她的大脑昏昏沉沉的,颜相初想闭眼休息一阵,却始终有一种轰隆的声音在脑海深处响个不停。
总裁办公室中只剩下了一盏灯。
眼前的灯光似乎是一团昏黄的云彩,在由慢至快地旋转。接踵而来的是一种强烈的眩晕感,她只好忍着翻涌的喉咙,艰难地喘着气。
直到办公室外响起一阵脚步声。
颜相初好像溺水之人拼命爬上了岸,她呼出一口浊气,那阵眩晕感也减淡不少。
“易老师又来了?”
她的声音带着沙哑的慵懒,被打开的门后却并没有传来意料之中的回应。
颜相初转头望去。

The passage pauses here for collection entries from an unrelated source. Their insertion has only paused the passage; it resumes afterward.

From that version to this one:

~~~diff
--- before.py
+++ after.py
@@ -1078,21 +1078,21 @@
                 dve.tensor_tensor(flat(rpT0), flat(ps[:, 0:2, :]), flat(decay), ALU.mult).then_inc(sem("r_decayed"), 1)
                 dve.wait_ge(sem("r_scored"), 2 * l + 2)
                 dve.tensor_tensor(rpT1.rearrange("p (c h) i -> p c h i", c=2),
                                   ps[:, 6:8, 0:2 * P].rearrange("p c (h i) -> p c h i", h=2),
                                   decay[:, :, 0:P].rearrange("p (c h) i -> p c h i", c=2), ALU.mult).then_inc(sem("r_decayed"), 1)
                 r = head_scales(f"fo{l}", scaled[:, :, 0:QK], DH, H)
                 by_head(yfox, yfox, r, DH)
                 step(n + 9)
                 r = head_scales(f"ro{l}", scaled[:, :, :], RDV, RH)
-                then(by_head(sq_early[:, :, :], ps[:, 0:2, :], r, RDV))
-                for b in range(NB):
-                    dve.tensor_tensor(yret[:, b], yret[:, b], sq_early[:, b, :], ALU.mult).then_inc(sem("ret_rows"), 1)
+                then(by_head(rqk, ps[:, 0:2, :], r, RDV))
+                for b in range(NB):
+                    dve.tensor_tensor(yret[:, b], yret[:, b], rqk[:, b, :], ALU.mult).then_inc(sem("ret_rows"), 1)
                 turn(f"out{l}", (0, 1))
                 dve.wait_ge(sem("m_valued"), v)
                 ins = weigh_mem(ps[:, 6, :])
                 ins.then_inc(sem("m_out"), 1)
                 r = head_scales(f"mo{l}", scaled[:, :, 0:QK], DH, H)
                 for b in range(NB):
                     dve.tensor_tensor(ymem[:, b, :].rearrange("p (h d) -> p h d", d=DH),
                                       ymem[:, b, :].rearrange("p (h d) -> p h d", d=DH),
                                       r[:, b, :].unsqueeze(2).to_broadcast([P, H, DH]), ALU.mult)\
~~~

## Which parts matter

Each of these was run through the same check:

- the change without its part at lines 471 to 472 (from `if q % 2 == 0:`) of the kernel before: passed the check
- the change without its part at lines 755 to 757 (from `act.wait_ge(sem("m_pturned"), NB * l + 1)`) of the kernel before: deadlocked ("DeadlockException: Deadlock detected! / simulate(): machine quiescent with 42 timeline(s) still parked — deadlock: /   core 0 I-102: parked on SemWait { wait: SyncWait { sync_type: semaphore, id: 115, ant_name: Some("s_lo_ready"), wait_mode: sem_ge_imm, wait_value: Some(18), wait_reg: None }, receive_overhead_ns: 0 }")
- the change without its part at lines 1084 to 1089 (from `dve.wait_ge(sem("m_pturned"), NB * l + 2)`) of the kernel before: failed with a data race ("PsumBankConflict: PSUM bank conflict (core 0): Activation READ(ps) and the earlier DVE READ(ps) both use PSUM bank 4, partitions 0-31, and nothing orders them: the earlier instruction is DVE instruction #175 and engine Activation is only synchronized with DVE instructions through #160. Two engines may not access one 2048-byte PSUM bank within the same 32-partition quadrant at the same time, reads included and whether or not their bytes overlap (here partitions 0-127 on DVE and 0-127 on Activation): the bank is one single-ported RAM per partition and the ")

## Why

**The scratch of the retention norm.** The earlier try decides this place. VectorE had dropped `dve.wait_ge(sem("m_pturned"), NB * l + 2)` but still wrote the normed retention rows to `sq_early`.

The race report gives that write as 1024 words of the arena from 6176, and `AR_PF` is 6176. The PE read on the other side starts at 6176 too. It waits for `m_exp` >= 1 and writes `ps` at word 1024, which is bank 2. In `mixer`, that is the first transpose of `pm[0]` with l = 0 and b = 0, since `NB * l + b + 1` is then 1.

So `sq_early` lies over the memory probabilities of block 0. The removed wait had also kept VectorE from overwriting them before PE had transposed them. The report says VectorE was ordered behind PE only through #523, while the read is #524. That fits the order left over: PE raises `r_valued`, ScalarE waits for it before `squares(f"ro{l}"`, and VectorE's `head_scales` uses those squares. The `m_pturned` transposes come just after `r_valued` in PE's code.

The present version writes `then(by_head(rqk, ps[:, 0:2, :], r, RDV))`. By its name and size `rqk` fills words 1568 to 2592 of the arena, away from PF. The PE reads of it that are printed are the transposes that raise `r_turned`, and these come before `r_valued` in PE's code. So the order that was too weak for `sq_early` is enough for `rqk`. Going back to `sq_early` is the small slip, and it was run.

总裁办公室外的灯全部灭了,她看见了一个轮廓。
不知为何,今日见到的轮廓似乎宽厚了不少。
“怎么没穿那套西装了?”
蔺子濯推开门,便见到颜相初靠在椅背上,头微微上仰。
一盏台灯洒下的昏黄光线勾勒出她的颈项,蔺子濯停在原地,手指死死抓在门框上。
她在叫易修珩。
眼皮开始快速眨动,蔺子濯面部的肌肉抽搐两下,片刻后,他问:“你在等易修珩吗?”
四道目光相撞,他看见颜相初的脸上增添了一种既厌恶又疑惑的神色。
唇角的伤口猛然收紧,疼痛被重新唤起,蔺子濯却还是笑着问道:“是不想看见我吗?”
窗外涌进更加猛烈的寒风,桌面上的纸张被吹动,发出猎猎响声。
一向西装革履人模狗样的蔺子濯居然换了与他风牛马不相及的一身卫衣。
眼前景象并非“诡异”二字可以概括,颜相初甚至觉得蔺子濯是走在路上摔坏了脑子。
摔坏了脑子不应该先去医院吗,来这里做什么?
颜相初拧着眉。
被吹动的纸张在簌簌摩擦,四周静得可怕。
她看向蔺子濯,这人的头发似乎被特意放了下来,盖住了额头。
那双上扬的细长眼睛也被遮住不少,可她还是看见了闪烁在蔺子濯眼底的浑浊的色彩。
“蔺大少爷来颜氏集团有何贵干?”
颜相初收回目光,淡淡开口。
“你喜欢这样的吗?”
蔺子濯的心脏开始狂跳,甚至他感受到一种异常奇异的电流窜上身体。
他不知道自己想从颜相初的口中得出怎样的回应,只是心底始终叫嚣着的这份空洞,几乎要将他颠簸成碎片。